*** Opening RECORDS FOR THE TASK ***
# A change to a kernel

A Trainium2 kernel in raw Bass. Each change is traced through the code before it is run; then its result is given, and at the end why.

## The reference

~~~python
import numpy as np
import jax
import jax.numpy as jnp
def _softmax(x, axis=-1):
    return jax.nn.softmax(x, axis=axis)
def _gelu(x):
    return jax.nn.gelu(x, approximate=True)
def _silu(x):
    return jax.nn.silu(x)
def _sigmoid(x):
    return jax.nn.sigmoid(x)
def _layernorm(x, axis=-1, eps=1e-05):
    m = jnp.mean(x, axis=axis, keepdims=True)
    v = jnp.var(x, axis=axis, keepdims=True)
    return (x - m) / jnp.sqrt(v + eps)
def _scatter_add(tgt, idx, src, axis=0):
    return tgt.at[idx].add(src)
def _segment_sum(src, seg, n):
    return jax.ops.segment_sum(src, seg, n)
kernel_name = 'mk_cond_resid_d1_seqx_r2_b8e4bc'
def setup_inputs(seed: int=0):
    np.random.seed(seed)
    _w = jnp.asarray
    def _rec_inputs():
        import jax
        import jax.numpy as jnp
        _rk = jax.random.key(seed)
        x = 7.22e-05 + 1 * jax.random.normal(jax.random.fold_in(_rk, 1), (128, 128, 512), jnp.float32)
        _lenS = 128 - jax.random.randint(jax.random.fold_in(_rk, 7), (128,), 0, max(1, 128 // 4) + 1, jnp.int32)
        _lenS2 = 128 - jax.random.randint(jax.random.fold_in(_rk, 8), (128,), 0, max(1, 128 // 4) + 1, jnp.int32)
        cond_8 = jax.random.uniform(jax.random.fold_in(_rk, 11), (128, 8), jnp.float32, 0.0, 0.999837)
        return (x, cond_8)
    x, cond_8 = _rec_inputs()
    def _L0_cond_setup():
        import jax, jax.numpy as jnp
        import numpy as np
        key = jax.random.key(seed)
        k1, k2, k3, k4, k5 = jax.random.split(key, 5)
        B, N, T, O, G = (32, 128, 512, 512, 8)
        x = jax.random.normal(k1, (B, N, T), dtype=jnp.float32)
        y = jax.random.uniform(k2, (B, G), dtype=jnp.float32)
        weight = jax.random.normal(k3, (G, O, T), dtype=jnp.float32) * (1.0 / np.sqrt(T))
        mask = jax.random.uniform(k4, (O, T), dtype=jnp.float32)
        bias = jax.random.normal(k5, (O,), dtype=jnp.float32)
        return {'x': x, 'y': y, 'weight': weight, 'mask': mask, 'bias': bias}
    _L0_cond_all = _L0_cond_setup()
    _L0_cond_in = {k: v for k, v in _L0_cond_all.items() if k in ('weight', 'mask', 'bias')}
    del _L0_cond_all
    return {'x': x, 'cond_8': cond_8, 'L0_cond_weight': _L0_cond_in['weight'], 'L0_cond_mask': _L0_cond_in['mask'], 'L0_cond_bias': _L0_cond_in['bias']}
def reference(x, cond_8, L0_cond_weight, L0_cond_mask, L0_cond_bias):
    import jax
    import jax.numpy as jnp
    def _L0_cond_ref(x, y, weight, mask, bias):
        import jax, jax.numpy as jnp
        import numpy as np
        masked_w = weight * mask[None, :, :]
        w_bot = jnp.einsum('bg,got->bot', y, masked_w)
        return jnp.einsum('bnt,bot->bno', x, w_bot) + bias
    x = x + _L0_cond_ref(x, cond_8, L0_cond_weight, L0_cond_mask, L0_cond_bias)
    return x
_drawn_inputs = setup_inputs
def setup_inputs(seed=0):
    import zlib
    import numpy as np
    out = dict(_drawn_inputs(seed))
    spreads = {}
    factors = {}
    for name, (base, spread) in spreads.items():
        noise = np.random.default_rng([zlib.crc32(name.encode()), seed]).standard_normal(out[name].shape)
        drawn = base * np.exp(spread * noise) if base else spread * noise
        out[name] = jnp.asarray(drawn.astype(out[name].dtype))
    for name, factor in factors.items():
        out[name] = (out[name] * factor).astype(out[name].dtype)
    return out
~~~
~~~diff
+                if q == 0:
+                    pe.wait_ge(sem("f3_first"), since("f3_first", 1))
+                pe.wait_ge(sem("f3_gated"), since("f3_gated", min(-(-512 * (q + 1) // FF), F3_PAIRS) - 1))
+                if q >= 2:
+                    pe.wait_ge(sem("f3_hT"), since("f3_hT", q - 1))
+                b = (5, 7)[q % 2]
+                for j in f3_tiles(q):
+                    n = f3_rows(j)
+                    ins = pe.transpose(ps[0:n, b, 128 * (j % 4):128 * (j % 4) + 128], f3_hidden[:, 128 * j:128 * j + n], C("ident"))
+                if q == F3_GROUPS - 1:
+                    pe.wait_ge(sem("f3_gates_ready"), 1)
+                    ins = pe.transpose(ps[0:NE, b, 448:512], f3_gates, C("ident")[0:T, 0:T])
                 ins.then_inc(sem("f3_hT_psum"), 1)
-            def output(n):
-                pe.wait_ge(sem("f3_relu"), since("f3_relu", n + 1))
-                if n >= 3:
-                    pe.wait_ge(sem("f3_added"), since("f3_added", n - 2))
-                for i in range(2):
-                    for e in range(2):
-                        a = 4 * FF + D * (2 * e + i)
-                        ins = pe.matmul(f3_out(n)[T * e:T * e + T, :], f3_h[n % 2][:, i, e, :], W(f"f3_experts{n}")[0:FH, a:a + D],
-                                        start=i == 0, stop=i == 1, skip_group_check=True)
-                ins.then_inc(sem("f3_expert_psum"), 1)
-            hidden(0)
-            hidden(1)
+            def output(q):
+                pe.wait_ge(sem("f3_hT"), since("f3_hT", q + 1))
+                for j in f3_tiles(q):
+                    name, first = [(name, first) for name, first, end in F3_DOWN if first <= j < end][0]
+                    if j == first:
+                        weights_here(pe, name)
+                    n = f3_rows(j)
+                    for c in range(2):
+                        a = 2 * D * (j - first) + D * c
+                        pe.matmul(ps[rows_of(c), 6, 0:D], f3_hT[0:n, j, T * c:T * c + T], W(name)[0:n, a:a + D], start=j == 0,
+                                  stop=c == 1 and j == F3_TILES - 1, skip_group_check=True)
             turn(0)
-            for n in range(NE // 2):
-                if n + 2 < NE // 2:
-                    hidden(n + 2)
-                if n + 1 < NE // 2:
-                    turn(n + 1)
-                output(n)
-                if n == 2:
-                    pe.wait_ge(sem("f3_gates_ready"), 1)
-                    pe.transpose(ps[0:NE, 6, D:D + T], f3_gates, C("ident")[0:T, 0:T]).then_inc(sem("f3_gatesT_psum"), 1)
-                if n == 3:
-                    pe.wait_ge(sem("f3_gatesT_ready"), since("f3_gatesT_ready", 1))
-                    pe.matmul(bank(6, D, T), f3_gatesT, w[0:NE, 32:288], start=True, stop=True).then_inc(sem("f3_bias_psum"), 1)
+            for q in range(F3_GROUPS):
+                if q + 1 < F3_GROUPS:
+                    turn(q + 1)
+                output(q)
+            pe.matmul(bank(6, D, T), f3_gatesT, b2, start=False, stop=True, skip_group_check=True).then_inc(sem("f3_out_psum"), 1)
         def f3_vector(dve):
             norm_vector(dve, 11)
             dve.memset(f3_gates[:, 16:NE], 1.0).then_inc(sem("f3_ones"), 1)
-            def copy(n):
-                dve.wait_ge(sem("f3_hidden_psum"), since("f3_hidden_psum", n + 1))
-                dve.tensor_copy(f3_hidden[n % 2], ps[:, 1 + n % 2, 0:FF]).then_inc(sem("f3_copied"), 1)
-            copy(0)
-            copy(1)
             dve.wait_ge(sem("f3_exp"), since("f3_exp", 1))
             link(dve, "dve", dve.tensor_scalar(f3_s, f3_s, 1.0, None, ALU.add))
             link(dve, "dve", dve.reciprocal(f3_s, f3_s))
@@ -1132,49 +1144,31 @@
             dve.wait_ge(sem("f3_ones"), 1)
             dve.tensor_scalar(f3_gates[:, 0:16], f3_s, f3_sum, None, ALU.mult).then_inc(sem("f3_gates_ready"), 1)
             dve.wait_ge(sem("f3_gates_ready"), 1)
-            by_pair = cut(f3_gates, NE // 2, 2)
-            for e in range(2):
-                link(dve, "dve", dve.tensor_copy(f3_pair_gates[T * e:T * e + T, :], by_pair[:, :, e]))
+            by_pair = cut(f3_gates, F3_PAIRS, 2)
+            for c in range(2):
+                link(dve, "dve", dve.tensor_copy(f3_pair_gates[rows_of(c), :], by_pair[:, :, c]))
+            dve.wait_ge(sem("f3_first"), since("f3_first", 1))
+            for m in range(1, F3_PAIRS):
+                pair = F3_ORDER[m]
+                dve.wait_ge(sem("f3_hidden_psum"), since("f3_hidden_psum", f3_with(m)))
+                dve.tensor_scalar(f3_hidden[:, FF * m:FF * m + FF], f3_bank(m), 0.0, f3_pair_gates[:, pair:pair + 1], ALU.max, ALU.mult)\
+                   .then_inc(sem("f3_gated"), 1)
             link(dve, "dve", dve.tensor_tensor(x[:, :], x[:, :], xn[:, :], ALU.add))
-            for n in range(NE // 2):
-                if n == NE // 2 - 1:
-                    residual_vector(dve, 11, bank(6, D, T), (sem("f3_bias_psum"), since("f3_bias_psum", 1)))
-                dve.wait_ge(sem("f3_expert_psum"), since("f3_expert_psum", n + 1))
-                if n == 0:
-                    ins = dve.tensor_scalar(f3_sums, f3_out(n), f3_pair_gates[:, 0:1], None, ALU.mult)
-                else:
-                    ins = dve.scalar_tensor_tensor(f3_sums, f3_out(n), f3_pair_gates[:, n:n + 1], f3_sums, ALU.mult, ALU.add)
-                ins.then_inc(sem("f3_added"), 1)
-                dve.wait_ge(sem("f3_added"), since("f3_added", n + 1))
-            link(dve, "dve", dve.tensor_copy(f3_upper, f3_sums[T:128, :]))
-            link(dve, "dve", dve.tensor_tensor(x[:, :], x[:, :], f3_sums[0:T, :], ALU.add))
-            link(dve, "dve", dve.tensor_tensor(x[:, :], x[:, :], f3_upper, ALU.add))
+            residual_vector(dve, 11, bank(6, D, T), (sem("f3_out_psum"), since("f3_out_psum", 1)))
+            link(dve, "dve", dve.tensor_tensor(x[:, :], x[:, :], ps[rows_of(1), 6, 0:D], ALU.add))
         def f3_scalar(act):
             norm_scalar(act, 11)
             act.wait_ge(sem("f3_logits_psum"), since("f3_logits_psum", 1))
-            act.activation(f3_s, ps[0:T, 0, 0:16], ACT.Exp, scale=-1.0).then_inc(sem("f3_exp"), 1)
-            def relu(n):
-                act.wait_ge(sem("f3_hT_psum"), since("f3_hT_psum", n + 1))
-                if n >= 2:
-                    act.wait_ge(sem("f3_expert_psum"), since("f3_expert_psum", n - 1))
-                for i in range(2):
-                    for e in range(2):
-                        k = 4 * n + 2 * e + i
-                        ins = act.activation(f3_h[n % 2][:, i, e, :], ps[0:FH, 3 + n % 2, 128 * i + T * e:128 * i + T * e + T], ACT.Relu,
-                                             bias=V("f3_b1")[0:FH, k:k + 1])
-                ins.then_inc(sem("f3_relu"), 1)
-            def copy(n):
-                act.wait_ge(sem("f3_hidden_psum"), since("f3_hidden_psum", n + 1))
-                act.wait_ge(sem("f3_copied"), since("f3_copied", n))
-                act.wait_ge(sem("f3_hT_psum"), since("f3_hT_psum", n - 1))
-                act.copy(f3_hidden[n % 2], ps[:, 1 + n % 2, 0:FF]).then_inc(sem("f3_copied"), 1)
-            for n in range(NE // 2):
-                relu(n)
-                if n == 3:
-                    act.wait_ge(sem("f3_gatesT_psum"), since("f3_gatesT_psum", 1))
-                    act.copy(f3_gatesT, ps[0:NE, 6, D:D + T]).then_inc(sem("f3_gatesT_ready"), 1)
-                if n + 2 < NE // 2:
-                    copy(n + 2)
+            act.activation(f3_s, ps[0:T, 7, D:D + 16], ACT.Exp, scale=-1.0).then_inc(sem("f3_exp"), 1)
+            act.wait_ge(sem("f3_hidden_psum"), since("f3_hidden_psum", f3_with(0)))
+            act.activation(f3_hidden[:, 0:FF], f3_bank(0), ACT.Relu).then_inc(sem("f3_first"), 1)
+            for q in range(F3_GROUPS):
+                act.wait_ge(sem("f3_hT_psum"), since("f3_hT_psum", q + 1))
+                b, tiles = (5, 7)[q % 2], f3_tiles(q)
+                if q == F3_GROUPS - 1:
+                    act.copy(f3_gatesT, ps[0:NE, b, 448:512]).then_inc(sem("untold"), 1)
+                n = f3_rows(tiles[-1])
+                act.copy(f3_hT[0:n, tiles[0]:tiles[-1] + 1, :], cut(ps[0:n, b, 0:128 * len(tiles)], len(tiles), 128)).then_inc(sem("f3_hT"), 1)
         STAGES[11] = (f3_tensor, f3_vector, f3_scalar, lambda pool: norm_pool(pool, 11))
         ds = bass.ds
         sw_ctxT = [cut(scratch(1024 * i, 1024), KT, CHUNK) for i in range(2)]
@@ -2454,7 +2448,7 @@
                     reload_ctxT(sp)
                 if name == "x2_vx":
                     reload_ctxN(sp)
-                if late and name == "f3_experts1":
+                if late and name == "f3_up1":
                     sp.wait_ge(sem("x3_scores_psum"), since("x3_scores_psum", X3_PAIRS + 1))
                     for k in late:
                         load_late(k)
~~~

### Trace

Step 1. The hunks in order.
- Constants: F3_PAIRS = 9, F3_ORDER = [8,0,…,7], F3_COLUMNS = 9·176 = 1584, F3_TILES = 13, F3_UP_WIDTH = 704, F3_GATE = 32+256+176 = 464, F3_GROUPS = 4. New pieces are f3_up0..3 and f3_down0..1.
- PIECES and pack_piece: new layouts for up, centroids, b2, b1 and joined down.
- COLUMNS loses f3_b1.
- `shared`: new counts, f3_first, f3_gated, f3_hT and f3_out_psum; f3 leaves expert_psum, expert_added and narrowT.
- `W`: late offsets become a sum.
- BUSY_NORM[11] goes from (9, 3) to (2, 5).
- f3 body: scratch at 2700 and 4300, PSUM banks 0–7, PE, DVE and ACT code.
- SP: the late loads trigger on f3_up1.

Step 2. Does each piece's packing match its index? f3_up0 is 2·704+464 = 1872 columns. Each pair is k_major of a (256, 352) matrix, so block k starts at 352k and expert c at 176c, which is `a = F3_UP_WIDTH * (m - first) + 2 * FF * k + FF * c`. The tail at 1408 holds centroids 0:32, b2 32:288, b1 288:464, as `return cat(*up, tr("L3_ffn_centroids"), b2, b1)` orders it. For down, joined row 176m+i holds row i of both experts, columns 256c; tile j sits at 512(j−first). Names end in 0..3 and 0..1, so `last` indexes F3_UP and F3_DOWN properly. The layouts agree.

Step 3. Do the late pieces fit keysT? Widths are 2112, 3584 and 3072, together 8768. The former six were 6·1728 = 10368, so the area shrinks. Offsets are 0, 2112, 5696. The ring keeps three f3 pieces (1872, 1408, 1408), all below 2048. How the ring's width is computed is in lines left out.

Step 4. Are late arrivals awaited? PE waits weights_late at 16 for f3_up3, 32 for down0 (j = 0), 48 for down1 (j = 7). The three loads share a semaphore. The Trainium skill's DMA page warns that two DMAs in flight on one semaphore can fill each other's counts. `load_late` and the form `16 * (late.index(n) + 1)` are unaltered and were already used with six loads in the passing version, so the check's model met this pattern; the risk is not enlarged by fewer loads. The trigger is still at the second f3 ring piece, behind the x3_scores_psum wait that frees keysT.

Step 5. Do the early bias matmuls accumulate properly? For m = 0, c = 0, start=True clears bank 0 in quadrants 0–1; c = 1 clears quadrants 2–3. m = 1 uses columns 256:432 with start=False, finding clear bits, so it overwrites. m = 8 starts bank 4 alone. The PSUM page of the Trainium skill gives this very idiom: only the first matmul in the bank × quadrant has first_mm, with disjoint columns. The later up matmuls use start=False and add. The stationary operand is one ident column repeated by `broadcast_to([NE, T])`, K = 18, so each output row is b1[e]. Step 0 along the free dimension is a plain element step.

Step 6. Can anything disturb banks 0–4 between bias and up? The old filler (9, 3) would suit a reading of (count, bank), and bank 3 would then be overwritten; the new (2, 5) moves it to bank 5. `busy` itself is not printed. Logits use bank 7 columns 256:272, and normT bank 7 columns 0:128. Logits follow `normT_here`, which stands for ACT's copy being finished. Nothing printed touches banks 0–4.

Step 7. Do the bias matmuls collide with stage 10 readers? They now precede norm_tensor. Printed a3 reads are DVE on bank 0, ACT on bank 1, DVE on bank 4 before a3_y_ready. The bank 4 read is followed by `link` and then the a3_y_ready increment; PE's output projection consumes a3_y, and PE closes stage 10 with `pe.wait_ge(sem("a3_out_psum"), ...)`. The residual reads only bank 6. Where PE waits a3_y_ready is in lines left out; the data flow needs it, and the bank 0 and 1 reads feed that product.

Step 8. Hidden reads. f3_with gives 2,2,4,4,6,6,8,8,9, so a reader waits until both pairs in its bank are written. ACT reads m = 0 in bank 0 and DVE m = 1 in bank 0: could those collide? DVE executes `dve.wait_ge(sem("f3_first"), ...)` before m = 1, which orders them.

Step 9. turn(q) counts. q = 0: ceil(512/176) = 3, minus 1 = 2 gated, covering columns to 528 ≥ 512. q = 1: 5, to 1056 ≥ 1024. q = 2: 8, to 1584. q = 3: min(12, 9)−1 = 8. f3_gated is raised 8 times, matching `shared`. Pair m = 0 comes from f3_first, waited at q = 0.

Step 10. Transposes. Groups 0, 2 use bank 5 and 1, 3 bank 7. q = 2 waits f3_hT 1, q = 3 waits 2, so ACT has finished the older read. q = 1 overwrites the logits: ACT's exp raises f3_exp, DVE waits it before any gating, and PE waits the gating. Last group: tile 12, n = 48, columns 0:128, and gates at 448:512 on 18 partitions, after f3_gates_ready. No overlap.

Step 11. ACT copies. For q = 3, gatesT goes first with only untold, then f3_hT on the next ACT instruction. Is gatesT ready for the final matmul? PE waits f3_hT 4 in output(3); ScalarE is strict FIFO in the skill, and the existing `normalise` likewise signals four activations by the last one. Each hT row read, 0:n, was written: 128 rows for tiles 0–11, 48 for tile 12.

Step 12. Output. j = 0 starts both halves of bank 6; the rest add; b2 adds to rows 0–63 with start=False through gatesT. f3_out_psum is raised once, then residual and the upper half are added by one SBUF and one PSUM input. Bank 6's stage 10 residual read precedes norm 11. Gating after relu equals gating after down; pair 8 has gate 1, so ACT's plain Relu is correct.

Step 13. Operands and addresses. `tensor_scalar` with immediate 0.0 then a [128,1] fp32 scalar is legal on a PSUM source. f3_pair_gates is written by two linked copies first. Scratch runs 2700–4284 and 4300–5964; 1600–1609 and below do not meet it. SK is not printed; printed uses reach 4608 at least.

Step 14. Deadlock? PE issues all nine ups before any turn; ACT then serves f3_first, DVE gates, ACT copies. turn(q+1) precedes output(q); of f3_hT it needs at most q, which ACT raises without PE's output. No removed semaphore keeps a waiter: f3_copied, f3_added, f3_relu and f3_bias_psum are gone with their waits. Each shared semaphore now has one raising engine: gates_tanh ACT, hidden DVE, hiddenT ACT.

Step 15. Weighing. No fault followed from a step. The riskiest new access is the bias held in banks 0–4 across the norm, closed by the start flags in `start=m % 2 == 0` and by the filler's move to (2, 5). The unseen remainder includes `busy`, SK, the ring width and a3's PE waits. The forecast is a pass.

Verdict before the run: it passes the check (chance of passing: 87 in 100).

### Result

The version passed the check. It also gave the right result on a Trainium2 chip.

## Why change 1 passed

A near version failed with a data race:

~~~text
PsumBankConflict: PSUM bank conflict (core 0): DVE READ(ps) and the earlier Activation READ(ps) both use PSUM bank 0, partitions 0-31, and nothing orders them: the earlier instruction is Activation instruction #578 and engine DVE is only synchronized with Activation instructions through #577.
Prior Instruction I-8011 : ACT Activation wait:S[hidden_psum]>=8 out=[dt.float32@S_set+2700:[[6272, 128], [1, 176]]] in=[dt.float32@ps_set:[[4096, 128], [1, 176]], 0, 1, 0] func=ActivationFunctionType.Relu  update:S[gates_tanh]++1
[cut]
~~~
*** Closing RECORDS FOR THE TASK ***
**GOAL OF THE EXERCISE:**
Print exactly the lines from the one with "The version passed" through the end of the data, inclusive.

**TASK OUTPUT:**
The version passed the check. It also gave the right result on a Trainium2 chip.

## Why change 1 passed

A near version failed with a data race:

~~~text
PsumBankConflict: PSUM bank conflict (core 0): DVE READ(ps) and the earlier Activation READ(ps) both use PSUM bank 0, partitions 0-31, and nothing orders them: the earlier instruction is Activation instruction #578 and engine DVE is only synchronized with Activation instructions through #577.
Prior Instruction I-8011 : ACT Activation wait:S[hidden_psum]>=8 out=[dt.float32@S_set+2700:[[6272, 128], [1, 176]]] in=[dt.float32@ps_set:[[4096, 128], [1, 176]], 0, 1, 0] func=ActivationFunctionType.Relu  update:S[gates_tanh]++1
[cut]
~~~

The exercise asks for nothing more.